Can i install all my applications on an external hard disk and leave the main hard disk alone?
You can! And there are a few distinct advantages of such an approach too, because OS X handles applications differently from Windows, the main advantage being a sudden logic board or hard disk failure will not take down your work since you have everything stored on an external media: just connect your external hrad disk to another Mac and you should be up and working in no time. (assuming that you hvae more than 1 Mac at home, that is.) Remember that OS X applications are all self-contained in an .app folder. This is different from Windows, which rellies on DLLs and registry keys.
Installing an application on an external drive is the same as installing it as one would on the Mac’s main hard disk: just drap and drop the .app into the external drive. And you can run it from there once the application has fully copied itself over.
If the application comes with an installer package, just run the installer like you would for a normal OS X application installer, clicking ‘yes’ until you reach the part where you are prompted to select an install location. Select your external drive and proceed with the rest of the installer as usual.
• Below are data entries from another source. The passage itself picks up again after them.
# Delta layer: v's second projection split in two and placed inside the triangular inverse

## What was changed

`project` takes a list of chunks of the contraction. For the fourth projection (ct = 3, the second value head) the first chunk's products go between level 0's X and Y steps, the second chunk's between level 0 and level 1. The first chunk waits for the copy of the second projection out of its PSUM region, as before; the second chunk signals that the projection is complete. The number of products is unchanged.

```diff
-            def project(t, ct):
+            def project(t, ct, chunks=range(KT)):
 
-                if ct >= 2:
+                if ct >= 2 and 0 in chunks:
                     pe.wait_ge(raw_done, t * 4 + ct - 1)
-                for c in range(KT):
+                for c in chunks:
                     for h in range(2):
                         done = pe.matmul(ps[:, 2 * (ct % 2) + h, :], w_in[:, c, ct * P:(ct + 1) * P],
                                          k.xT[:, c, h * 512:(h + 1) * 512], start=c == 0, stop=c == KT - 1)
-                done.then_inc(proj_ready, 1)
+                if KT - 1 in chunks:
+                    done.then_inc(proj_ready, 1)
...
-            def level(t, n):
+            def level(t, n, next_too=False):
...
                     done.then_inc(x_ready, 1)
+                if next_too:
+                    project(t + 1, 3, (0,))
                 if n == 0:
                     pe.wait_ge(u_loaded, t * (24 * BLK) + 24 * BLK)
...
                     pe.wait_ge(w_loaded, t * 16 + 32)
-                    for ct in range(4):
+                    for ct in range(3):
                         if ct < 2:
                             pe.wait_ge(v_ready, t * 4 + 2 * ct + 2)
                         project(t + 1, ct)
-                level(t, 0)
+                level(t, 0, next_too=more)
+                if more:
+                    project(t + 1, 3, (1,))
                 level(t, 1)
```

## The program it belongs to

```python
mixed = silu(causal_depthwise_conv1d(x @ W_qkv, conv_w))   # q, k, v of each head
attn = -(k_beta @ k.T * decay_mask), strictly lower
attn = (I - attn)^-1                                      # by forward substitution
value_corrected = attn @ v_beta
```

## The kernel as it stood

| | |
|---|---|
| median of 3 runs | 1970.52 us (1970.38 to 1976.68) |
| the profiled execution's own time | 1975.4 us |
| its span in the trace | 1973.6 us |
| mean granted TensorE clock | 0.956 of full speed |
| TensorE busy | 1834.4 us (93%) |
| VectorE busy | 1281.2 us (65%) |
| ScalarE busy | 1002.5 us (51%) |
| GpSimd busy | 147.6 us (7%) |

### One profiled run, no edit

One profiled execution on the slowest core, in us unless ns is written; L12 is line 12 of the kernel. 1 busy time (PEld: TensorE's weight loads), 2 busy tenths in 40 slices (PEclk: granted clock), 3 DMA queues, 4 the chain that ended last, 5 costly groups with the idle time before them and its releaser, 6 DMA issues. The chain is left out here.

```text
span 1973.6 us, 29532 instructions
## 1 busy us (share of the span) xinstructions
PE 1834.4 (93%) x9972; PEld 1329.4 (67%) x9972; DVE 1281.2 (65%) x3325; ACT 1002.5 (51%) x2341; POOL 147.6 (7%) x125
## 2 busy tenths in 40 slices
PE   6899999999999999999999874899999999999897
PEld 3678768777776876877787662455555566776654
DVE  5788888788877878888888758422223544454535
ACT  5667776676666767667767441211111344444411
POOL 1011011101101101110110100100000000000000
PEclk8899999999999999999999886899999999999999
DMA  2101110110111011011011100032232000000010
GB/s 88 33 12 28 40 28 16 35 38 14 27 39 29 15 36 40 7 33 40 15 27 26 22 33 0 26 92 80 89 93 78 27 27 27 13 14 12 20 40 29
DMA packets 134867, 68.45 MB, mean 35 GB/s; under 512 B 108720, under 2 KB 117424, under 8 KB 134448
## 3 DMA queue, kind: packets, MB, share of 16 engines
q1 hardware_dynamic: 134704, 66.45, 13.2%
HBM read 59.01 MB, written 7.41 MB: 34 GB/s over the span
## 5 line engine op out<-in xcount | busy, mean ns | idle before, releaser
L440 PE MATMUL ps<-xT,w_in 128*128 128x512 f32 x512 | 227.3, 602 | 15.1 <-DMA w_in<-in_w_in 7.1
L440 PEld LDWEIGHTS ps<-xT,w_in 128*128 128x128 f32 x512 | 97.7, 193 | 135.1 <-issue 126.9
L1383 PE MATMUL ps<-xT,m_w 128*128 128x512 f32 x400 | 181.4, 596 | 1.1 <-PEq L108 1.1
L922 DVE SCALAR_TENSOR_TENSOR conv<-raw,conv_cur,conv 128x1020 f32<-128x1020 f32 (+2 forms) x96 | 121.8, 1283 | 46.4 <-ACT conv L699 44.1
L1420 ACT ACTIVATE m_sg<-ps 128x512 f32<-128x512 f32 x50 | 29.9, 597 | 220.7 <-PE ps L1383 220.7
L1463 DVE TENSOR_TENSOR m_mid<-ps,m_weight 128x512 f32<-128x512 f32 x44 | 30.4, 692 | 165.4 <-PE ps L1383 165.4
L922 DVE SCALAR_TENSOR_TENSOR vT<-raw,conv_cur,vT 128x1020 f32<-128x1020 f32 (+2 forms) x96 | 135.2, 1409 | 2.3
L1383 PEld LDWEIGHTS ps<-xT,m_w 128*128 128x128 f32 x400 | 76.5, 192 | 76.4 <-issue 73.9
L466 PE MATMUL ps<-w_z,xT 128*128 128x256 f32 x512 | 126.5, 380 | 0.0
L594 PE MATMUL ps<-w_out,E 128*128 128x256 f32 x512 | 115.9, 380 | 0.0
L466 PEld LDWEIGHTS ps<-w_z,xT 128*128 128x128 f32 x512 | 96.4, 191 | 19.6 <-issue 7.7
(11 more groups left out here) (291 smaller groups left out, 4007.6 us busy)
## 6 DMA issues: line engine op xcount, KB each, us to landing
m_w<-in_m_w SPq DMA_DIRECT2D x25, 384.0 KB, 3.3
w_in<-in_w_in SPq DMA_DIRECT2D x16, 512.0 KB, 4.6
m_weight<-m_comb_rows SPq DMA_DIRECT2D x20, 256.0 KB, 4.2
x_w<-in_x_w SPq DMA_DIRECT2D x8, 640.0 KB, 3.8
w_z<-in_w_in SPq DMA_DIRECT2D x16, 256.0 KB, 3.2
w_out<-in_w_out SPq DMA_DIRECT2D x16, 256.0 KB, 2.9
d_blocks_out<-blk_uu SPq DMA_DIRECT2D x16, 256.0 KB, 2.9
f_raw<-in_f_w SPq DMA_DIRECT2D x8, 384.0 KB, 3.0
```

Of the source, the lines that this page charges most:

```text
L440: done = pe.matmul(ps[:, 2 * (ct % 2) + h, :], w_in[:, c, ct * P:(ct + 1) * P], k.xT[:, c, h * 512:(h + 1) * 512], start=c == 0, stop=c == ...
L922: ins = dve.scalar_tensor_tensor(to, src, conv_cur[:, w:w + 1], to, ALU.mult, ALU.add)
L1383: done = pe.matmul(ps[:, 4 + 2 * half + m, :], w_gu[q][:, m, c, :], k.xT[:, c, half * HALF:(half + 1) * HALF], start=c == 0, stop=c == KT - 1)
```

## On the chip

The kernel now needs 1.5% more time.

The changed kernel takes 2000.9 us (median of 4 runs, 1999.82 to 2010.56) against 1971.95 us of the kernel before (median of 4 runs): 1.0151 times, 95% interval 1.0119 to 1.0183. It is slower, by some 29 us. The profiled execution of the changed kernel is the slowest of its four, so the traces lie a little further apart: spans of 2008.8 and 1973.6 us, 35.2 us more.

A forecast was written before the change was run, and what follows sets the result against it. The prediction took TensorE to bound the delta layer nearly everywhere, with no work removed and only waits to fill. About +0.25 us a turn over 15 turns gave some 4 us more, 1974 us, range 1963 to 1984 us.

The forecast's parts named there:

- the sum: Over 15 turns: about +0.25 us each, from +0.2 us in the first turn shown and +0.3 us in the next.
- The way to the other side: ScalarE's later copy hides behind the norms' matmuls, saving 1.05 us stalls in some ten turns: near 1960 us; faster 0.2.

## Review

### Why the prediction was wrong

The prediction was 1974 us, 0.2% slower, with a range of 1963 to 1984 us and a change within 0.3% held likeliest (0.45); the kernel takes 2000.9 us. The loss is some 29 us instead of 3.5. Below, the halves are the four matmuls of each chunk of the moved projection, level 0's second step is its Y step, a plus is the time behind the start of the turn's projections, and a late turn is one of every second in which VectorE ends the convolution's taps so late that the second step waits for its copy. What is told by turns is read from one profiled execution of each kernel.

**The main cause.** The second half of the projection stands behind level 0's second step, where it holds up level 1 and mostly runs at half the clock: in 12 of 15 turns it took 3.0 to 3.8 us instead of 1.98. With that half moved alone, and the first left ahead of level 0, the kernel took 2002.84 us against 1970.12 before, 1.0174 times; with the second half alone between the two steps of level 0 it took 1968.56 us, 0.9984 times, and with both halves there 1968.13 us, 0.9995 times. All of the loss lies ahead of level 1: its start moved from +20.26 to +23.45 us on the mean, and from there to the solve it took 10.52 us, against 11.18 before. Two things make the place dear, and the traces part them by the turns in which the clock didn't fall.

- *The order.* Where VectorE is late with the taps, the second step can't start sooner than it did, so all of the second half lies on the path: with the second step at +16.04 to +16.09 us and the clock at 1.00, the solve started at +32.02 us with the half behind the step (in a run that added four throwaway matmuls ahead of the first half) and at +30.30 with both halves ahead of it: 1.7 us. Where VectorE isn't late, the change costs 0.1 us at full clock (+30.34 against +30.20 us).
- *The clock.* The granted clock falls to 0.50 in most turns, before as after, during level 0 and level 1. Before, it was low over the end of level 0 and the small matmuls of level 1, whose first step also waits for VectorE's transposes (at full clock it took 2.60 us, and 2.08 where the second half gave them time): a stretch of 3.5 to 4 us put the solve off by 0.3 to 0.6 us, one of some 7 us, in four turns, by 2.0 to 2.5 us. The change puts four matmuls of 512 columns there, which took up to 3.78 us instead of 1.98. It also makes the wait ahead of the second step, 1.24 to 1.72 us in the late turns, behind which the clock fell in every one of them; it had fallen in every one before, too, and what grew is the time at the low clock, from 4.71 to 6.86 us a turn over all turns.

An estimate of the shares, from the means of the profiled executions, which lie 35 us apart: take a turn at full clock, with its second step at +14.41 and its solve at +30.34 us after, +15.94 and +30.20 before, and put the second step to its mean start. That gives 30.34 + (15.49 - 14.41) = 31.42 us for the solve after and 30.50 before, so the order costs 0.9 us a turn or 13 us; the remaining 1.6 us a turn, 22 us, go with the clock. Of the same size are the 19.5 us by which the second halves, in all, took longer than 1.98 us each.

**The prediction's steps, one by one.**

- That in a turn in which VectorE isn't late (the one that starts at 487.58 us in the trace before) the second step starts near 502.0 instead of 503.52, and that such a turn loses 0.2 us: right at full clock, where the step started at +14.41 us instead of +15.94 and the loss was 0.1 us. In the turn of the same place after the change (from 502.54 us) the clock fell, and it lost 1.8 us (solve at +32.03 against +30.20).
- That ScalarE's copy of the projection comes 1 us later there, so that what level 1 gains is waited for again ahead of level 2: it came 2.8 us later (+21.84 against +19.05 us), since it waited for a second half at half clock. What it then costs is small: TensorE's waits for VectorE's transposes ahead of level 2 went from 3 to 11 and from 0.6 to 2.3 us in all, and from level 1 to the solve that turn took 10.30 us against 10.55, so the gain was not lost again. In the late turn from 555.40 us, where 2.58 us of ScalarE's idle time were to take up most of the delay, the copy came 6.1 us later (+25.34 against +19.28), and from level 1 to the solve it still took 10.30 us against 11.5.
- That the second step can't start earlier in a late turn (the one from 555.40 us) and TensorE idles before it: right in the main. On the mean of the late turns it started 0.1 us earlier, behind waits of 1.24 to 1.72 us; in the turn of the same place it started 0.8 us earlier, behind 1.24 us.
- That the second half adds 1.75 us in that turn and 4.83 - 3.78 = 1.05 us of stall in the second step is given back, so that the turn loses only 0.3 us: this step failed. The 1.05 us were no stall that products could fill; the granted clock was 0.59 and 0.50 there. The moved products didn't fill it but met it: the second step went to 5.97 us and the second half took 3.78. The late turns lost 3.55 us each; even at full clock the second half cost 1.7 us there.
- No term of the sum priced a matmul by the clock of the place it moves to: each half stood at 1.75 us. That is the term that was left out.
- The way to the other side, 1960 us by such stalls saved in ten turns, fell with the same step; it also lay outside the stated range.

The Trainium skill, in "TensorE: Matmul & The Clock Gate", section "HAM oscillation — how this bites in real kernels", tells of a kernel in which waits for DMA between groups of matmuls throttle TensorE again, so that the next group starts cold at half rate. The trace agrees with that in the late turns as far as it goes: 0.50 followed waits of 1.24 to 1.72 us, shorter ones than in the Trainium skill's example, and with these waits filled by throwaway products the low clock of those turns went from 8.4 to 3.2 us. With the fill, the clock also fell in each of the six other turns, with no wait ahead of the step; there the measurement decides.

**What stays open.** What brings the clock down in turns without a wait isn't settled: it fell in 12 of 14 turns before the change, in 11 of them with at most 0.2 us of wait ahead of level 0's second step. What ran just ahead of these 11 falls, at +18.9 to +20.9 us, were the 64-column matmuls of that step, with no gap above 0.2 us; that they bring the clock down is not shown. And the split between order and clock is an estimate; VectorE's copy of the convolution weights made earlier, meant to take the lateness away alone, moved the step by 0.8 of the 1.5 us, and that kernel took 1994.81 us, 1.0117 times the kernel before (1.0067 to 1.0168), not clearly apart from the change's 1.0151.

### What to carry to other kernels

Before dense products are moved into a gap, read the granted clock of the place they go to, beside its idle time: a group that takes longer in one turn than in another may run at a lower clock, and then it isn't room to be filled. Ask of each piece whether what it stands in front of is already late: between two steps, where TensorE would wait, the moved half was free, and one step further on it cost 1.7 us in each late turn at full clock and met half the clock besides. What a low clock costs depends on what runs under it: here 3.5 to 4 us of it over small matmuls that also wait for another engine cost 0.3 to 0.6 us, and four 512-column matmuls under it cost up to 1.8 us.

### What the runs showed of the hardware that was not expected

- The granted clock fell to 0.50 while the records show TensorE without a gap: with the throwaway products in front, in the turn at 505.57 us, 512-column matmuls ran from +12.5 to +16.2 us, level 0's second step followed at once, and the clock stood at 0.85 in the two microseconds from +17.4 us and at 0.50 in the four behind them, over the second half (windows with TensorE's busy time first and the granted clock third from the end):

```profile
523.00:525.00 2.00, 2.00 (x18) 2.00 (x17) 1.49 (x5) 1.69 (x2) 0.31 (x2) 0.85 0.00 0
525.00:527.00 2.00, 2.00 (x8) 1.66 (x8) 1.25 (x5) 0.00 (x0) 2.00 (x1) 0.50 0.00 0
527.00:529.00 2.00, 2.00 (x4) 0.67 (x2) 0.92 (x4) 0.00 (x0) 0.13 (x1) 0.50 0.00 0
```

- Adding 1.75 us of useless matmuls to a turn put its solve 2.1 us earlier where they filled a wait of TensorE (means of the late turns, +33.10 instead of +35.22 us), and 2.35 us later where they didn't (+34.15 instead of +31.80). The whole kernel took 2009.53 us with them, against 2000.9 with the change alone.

Do take note, however, that some applications will not permit you to install them on external media (especially drivers).
Once you have completed the installation/drag-and-drop, just run the application from your external hard disk. There is likely to be a performance penalty, since USB/Firewire is usually slower in data transfer as compared to SATA.
However, do take note that any application that is installed via an installer on your external hard disk has some problems if you are using the external hard disk on another Mac. Firstly, the initial startup of the application will be significantly slower because the application needs to create support files in the Mac computer it is connected to in order to ensure that it can run. These support files are not very large, but they do have a significant impact on the initial start-up time of the application. (This is especially true if you are running an application like NeoOffice on an external drive)
In addition, applications that require a serial number or an activation code (eg: Final Cut Express, Adobe CS, MS Office, etc) to run will not work if the hard disk is connected to another Mac; the application will insist on an activation or serial number before you are allowed to continue using it, as files containing information about its activation are stored on the Mac it was installed on, which are naturally absent in another Mac.
That said, having your work stored on a portable medium is still a very good way to ensure productivity if your current Mac suddenly dies from hardware failure. Just remember to make backups of your external hard disk, otherwise you’d be finished if your external media dies on you.
Last but not least, remember that even if your hard disk is formatted as FAT, the applications you’ve installed will not run if you plan to connect the hard disk to a Windows PC (your documents should still work). And naturally, a HFS formatted hard disk cannot be read by Windows at all.